View Full Version : MySQL REGEXP question

03-18-2009, 05:05 PM

I have a very poorly written database struct that I must query...

The particular field that I'm interested contains "special" data. The data is as follow:


= and & are reserved characters so if they are present in a value they are escaped that way:

(%3D and %26)

Every special field have an unique name. The special field order in the database field can vary. I know this isn't the best design but I have no control over it.

Now I must get all the distinct values of a particular "field". I was thinking of using MySQL REGEXP, but I'm very bad with regular expressions.

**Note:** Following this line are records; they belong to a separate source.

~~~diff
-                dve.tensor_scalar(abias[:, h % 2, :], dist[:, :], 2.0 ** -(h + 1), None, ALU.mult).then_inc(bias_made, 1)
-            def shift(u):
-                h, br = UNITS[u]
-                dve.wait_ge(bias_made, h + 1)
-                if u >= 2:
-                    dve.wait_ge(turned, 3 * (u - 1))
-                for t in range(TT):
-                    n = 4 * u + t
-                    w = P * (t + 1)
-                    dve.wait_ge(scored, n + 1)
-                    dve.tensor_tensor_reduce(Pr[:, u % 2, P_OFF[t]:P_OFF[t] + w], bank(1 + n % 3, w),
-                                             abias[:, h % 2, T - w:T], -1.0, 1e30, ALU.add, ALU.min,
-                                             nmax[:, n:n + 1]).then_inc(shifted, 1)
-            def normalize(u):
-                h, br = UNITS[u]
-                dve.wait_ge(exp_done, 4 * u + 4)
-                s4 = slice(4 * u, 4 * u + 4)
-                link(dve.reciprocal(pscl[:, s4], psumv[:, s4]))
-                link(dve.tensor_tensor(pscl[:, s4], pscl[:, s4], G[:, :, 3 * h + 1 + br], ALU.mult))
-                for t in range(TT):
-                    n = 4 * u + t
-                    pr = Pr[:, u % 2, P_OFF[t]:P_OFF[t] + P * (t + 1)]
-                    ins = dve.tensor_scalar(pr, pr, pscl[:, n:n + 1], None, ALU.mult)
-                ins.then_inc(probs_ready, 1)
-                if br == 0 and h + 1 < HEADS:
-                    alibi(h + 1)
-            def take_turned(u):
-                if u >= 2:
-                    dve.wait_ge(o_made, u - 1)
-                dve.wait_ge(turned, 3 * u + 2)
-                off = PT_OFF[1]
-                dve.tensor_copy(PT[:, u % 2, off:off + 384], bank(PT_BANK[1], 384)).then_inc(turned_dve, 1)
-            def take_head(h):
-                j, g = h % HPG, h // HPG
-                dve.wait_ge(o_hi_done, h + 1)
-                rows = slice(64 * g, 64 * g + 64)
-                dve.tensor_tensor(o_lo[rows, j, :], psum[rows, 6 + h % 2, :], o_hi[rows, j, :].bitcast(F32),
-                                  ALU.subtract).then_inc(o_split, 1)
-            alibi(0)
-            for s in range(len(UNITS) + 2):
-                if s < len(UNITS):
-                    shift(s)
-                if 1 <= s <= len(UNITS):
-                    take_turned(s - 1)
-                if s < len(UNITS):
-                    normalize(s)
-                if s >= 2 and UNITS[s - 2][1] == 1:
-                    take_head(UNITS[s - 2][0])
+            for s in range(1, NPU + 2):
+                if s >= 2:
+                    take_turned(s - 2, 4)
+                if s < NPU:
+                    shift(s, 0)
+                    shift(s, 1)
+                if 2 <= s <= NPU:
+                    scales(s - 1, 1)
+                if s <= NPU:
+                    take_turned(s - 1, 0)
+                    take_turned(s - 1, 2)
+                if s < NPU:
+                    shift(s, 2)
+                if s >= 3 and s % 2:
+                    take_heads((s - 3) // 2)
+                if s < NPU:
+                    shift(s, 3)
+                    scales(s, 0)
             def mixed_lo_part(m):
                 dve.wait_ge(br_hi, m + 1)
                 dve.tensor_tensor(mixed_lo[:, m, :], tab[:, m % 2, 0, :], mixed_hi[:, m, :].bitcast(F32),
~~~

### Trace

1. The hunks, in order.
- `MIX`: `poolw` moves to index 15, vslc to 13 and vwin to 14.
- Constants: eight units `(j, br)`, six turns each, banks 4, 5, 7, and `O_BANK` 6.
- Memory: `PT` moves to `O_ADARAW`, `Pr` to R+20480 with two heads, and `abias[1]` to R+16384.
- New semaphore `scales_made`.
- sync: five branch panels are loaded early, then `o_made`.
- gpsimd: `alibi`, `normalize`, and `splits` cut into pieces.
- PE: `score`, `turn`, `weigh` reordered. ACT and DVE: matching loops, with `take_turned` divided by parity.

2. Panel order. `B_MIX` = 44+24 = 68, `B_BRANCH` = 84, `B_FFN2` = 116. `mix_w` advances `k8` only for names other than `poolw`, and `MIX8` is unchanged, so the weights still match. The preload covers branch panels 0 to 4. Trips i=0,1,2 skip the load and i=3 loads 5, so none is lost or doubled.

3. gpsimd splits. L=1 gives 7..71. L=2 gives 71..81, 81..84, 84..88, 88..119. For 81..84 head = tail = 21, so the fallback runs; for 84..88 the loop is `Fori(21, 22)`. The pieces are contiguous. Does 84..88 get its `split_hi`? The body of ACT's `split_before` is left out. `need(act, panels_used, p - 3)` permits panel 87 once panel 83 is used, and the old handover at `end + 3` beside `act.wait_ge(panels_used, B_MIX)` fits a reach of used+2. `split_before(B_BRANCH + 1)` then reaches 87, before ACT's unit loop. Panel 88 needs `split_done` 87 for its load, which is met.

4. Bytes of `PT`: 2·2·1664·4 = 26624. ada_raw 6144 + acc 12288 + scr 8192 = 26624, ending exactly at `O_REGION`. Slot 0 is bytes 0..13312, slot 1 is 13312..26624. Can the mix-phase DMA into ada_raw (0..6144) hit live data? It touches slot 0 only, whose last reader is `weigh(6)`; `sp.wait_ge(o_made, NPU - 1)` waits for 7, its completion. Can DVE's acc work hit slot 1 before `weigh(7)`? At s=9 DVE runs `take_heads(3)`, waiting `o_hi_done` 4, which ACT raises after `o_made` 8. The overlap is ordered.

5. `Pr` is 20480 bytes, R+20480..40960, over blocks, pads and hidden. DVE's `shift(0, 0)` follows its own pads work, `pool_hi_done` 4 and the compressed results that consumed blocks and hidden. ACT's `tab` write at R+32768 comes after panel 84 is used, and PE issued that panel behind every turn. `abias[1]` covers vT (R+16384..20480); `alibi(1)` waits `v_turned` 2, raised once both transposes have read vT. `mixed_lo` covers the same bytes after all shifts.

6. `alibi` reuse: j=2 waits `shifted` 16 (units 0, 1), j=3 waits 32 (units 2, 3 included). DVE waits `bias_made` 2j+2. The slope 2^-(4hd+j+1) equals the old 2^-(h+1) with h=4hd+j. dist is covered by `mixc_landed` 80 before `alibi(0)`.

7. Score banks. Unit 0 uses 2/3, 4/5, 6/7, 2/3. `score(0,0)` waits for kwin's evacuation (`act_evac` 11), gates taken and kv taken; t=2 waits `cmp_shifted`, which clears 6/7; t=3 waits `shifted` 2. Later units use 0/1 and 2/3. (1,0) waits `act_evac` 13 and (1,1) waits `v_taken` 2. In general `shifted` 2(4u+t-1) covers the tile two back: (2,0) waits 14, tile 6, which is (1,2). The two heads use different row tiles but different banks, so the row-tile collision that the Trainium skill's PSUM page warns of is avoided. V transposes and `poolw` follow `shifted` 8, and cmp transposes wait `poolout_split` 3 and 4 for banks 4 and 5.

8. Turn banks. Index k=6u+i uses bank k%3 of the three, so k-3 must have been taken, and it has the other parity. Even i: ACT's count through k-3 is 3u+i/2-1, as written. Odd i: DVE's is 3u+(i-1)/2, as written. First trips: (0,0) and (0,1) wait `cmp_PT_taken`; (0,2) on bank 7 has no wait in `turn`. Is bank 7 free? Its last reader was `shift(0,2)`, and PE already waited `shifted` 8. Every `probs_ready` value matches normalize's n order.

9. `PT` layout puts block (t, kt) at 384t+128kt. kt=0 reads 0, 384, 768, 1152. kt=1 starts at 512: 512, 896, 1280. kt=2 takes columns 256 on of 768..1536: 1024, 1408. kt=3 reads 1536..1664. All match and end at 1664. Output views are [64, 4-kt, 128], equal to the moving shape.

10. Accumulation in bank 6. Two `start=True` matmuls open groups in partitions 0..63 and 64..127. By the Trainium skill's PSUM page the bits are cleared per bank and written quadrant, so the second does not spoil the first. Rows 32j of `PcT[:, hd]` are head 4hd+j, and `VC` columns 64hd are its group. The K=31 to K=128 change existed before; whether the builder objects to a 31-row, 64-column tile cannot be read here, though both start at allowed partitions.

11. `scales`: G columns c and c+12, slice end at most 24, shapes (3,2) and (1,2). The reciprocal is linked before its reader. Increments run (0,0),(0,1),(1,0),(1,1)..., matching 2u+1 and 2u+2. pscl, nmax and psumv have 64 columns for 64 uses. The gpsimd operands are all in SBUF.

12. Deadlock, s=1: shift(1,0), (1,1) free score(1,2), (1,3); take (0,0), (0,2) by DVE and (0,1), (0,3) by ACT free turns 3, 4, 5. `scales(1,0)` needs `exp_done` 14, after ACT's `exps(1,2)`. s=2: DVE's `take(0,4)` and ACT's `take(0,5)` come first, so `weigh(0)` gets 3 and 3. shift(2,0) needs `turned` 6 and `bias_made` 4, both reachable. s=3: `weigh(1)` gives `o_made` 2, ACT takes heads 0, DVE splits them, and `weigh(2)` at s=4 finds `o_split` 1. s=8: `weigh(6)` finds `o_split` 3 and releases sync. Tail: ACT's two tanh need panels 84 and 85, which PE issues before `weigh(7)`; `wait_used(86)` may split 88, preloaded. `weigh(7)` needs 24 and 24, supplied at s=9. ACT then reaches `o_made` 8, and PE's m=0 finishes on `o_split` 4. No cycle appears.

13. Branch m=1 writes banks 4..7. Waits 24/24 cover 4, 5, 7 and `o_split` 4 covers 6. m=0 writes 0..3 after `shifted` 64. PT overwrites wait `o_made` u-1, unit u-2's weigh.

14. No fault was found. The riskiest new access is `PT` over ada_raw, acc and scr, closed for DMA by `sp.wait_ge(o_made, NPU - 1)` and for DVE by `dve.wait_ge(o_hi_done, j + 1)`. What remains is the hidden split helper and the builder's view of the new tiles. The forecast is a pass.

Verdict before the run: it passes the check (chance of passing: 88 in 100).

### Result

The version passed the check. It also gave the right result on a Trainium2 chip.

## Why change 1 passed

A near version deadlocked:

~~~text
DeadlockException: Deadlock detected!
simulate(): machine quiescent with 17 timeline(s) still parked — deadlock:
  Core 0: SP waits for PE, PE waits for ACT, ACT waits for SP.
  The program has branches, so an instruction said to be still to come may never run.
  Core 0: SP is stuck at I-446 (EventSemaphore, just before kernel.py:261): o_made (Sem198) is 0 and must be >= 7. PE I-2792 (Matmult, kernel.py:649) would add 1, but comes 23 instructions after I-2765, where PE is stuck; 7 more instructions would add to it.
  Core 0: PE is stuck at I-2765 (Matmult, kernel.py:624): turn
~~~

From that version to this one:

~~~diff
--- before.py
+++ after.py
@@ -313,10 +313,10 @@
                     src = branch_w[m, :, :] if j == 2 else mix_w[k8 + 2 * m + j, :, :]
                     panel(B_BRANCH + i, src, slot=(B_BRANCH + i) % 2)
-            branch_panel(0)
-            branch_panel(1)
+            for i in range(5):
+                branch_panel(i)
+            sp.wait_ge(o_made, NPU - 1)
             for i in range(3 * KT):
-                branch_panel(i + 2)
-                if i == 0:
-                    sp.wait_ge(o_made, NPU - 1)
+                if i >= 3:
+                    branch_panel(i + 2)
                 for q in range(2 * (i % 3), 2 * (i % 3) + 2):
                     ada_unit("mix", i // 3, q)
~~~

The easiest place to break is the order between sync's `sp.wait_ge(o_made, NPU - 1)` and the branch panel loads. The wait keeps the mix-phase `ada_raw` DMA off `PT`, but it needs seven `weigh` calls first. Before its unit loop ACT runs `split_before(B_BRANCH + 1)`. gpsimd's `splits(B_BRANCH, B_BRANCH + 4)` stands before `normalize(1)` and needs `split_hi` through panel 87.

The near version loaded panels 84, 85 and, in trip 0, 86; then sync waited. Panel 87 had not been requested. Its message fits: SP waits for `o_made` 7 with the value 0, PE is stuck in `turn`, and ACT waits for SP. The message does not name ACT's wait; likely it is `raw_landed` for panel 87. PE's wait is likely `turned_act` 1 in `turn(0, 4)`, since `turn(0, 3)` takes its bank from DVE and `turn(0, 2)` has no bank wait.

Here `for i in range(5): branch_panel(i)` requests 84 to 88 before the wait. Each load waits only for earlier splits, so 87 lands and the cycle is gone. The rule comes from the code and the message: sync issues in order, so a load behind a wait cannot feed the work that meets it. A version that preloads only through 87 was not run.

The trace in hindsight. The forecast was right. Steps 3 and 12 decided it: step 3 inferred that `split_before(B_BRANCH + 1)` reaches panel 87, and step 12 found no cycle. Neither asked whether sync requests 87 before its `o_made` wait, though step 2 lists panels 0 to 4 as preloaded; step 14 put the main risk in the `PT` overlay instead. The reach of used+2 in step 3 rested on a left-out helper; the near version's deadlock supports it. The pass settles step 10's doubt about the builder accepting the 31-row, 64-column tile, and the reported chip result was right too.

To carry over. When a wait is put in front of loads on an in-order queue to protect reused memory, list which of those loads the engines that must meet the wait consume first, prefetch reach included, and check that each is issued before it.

Which MySQL regular expression would retrieve the value part of a particular special field (like "year" in my previous example)? The special field can be at the beggining of the string or at the end. It must also work correctly with things like:
(only 2001 will be found here)

Anyone can help with this regular expression? Also is there a better way than REGEXP to achieve what I want to?

Many thanks!

Old Pedant
03-19-2009, 01:33 AM
So far as I know, MySQL can't *extract* data from a field according to a regular expression; it can only use a regular expression in doing a match.

Yeah, look here:

So I think the best you can do is FIND those patterns in those fields and then use a regular expression in your implementation language (PHP, ASP, whatever) to then extract the needed value.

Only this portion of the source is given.